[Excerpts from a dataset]
»»

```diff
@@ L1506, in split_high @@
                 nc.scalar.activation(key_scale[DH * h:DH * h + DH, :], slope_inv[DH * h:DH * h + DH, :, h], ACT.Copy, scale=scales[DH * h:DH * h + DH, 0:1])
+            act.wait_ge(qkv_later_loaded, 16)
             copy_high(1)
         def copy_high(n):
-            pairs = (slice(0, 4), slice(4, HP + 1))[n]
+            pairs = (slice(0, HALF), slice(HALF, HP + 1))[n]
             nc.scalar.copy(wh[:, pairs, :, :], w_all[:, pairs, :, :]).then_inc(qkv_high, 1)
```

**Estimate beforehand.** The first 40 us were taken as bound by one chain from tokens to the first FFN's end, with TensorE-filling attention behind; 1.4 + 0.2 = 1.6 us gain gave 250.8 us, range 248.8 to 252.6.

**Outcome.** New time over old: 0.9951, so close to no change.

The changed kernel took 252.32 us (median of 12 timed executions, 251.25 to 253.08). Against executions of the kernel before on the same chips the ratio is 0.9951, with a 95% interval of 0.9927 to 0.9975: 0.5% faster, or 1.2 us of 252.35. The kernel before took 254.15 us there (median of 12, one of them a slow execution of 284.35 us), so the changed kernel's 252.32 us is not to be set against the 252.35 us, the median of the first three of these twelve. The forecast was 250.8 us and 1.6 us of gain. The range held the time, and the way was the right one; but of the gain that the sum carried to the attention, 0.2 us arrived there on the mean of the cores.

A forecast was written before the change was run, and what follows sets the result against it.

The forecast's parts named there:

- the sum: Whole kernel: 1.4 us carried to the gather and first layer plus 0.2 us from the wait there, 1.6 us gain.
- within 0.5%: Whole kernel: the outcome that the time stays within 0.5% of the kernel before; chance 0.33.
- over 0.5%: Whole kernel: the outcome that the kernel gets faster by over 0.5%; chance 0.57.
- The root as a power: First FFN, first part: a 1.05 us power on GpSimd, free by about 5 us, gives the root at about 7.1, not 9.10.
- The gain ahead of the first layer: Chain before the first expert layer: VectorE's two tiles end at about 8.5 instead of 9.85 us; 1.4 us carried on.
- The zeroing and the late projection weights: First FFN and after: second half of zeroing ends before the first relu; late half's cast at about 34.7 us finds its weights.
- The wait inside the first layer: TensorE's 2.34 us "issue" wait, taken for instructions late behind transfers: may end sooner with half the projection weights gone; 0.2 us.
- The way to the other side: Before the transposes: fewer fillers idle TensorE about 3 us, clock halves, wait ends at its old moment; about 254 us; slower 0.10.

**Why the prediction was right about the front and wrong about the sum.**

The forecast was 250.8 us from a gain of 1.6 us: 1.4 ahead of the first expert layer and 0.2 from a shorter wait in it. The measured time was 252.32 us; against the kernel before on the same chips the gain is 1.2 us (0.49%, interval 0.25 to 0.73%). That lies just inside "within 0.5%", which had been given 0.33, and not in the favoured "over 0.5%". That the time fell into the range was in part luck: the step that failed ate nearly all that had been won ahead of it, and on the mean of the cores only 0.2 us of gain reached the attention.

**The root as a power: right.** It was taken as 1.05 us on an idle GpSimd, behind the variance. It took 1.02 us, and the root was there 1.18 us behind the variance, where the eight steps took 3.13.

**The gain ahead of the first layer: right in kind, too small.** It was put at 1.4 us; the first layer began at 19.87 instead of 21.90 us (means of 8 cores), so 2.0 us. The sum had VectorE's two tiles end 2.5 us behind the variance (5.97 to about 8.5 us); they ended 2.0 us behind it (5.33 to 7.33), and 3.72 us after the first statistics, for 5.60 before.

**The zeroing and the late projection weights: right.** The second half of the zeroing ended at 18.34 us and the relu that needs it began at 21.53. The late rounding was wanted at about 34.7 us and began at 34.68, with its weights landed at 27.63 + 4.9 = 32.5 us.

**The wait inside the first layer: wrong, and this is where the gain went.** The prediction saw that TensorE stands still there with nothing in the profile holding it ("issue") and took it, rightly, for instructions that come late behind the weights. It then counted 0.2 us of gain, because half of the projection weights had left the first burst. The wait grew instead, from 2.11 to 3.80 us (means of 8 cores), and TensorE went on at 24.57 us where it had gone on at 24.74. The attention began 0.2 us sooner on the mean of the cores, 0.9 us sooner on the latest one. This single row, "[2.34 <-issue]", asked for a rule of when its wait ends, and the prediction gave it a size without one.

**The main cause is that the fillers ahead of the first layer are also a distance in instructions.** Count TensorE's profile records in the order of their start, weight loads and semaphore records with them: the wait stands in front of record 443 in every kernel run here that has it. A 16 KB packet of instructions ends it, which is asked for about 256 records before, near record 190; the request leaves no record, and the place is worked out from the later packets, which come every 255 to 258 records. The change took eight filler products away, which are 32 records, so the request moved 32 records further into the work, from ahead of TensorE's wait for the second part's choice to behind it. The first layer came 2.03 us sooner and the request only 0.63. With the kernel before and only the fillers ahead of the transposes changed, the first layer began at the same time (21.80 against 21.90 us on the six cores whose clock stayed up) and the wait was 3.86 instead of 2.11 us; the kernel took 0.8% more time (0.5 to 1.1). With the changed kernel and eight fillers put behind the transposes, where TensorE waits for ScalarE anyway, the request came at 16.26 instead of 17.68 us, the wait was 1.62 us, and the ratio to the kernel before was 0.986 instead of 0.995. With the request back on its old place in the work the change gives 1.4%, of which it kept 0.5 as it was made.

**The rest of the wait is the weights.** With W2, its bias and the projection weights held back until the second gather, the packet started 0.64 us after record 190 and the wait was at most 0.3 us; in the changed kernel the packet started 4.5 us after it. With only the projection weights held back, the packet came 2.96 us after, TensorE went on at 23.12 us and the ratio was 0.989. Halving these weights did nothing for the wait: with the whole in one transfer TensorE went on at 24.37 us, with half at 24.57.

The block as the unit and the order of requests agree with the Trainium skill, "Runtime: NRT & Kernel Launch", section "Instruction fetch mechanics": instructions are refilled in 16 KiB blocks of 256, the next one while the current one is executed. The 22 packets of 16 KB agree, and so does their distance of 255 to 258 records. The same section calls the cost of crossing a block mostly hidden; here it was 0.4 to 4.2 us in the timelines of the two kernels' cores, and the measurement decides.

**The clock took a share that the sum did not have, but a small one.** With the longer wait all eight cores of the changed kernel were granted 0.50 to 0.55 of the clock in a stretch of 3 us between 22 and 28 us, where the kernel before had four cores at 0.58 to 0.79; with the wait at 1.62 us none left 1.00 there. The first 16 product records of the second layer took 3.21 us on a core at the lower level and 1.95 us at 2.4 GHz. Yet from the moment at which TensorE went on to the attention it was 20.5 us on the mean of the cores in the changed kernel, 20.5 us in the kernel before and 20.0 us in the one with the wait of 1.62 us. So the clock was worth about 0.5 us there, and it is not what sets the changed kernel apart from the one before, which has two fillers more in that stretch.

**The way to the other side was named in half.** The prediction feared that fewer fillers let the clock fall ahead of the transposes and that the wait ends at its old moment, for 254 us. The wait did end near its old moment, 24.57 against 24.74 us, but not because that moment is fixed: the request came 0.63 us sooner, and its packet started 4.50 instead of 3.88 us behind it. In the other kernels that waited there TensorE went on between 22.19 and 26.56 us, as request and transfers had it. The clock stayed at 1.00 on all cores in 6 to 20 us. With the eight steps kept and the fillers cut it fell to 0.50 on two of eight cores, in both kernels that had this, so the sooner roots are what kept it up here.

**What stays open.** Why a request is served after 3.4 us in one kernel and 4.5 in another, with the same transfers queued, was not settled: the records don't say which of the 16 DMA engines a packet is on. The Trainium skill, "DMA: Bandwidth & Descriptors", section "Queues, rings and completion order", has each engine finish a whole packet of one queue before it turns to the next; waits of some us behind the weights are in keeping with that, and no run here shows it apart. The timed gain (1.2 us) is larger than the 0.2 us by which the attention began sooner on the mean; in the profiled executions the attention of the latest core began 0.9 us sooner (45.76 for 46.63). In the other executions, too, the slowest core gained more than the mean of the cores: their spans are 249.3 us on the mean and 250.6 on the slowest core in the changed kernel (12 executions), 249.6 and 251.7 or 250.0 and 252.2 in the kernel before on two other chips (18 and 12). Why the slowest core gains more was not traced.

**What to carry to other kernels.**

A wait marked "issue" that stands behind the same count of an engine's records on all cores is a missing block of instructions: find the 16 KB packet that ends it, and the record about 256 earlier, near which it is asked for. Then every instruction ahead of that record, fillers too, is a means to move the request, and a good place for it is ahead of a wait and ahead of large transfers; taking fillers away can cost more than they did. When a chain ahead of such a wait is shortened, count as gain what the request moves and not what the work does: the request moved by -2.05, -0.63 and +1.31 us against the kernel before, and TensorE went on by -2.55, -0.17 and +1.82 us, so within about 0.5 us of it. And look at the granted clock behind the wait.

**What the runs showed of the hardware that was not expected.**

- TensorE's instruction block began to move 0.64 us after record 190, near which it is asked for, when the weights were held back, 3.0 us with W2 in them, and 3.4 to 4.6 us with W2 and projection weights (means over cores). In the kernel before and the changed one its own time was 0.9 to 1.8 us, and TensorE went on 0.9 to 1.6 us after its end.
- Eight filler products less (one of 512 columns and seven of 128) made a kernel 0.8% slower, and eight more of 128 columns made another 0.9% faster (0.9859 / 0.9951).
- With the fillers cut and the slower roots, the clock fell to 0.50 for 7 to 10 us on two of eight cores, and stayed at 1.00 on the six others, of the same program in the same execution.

««

> [AIM OF THE EXERCISE]: Write out exactly the lines between the start of the entries and the line containing "to no change.", including that line and the first one.

> [OUTPUT FOR THIS TASK]:
```diff
@@ L1506, in split_high @@
                 nc.scalar.activation(key_scale[DH * h:DH * h + DH, :], slope_inv[DH * h:DH * h + DH, :, h], ACT.Copy, scale=scales[DH * h:DH * h + DH, 0:1])
+            act.wait_ge(qkv_later_loaded, 16)
             copy_high(1)
         def copy_high(n):
-            pairs = (slice(0, 4), slice(4, HP + 1))[n]
+            pairs = (slice(0, HALF), slice(HALF, HP + 1))[n]
             nc.scalar.copy(wh[:, pairs, :, :], w_all[:, pairs, :, :]).then_inc(qkv_high, 1)
```

**Estimate beforehand.** The first 40 us were taken as bound by one chain from tokens to the first FFN's end, with TensorE-filling attention behind; 1.4 + 0.2 = 1.6 us gain gave 250.8 us, range 248.8 to 252.6.

**Outcome.** New time over old: 0.9951, so close to no change.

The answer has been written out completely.